In Berlin, Sternberg received praise for his compositions and many of his pieces were performed by leading ensembles and performers in that city. His String Quartet no.2 was performed by the Amar Quartet and Yishtabakh (‘Praise Ye’) by the Berlin Philharmonic. In 1929 he composed Yishtabakh, a work for Baritone soloist, SATB chorus, and chamber orchestra. The work was awarded the Engel Prize in 1946; an award Sternberg earned again in 1960.

Sternberg found it difficult to overcome the trauma of displacement from his German heritage and never felt entirely comfortable in Israel. He was never offered a permanent position at the Palestine Conservatory or the Hebrew University of Jerusalem, although he occasionally taught there as a guest lecturer.

In Palestine, Sternberg's compositional expression returned to nostalgic Romanticism in his large-scale orchestral works while simultaneously preserving a more modern harmonic vocabulary in his piano and chamber music compositions. For example, his symphonic variations Shneim-Asar Shivtei Yisrael (‘The Twelve Tribes of Israel’, 1938), reflects the powerful rhetoric of late Romanticism with obvious influences from Brahms, Max Reger and Richard Strauss. The work was the first large-scale orchestral composition written in Palestine.

His Capriccio for piano, a concise illustration of his style, displays a contrapuntal elaboration of two brief motifs in sonata-rondo form, with the movement's harmonic orientation stated by the two opening chords.

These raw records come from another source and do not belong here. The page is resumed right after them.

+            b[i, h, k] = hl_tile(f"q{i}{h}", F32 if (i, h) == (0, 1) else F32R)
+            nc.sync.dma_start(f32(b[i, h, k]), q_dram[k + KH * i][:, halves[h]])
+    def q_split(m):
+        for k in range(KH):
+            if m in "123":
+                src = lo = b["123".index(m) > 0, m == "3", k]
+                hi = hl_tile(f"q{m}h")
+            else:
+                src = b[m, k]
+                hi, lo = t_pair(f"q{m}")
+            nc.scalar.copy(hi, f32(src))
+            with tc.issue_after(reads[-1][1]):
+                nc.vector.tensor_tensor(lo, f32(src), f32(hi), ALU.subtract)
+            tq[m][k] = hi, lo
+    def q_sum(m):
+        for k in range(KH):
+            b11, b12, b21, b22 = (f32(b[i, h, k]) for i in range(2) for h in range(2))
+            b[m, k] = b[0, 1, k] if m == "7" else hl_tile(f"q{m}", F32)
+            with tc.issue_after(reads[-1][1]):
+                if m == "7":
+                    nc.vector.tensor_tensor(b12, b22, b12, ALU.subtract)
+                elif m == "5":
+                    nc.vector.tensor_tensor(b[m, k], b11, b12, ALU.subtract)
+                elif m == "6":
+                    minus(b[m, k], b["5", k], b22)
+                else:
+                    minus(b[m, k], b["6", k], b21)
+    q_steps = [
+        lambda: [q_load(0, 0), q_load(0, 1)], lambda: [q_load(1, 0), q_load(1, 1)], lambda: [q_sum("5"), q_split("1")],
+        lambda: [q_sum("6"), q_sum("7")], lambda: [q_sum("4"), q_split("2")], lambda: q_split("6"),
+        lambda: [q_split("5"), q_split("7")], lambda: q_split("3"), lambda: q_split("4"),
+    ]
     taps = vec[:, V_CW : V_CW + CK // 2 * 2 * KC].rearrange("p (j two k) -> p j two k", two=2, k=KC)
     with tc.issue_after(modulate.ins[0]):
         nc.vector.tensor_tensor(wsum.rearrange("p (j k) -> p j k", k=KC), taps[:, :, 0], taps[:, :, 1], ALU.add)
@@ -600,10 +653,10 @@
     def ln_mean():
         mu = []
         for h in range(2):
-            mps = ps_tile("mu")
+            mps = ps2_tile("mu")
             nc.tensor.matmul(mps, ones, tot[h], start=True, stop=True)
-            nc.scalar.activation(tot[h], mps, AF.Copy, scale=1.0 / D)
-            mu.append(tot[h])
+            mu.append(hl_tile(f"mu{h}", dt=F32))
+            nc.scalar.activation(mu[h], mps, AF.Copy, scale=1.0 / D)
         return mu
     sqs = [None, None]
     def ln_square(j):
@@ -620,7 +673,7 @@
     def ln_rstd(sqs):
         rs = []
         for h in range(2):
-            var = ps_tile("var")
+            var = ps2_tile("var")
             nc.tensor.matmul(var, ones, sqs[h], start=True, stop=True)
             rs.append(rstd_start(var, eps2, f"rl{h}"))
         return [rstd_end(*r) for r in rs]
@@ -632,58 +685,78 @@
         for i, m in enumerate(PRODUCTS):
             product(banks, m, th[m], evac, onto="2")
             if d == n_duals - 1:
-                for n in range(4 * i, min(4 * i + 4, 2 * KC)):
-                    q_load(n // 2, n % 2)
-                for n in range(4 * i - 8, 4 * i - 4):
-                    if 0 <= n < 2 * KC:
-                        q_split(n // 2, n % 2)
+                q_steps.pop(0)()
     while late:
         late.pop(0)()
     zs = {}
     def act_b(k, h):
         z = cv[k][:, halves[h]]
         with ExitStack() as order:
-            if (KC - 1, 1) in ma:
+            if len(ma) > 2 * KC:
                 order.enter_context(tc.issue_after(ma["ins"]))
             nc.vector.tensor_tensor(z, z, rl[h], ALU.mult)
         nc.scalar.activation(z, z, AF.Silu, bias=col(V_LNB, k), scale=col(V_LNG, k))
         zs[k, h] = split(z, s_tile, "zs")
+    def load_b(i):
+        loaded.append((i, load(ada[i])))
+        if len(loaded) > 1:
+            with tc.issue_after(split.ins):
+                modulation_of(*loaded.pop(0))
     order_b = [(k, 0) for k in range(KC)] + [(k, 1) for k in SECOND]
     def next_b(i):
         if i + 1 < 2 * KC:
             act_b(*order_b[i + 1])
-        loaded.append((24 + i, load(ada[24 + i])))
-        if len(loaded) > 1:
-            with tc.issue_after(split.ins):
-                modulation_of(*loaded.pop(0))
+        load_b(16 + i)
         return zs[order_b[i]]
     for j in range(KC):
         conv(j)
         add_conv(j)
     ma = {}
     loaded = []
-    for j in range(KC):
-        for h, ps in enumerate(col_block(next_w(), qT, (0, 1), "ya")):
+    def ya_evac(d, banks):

However, even in his more radical chamber and piano works Sternberg never abandoned tonal orientation.

Sternberg was critical of music critics and composers like Marc Lavry who believed that music should be communicative and thus relatively simple and comprehensible; musical compositions, he argued, should be dominated by melodies however complex. In an article published in Musica hebraica in 1938, Sternberg wrote that the composer should "go his own way and speak his own language from within, with high professional standards as his only goal". This advocacy for an individual style stood at odds with many of his colleagues' quest for a distinctly national style. As a result, Sternberg's works do not reflect the simplicity of musical compositions in Palestine in the 1930s and 1940s. For example, his large-scale set of symphonic variations Yosef ve′Ehav (‘Joseph and his Brethren’, 1939) are dominated by strict contrapuntal devices which include complex fugues.

After 1940, Sternberg frequently turned back to earlier scores, revising many and using material from others for new compositions. Memorable works from the 1940s and 1950s are his vocal music works. Although he composed and arranged many Israeli folk songs, his treatment of the folk idiom reveals the strong influence of Fritz Jöde's choral project and of the Gebrauchsmusik of Hindemith rather than that of the predominating folk ideology of searching for inspiration in Arabic and Mediterranean songs. For example, Sternberg's arrangement of Hora kuma (‘Rise up, Brother’) by Shalom Postolsky is a set of six variations for seven-part chorus displaying contrapuntal and canonic textures, while his choral song Ima Adama (‘Mother Earth’) features richly chromatic and modal harmony.

Sternberg's compositional output includes 2 string quartets, 6 orchestral works, several works for piano, works for chorus and orchestra, works for solo singer and orchestra, and numerous songs and folksong arrangements. He also wrote incidental music for the play Amcha (Your People) by S. Aleichem in 1936 and two operas, Dr. Doolittle (1939 Jerusalem) and Pacificia, the Friendly Island (1974). Most of his compositions are part of the collection at the Archives of Israeli Music at Tel Aviv University.

==Awards and recognition==
In 1971 Sternberg received the high order of merit from the President of the German Federal Republic.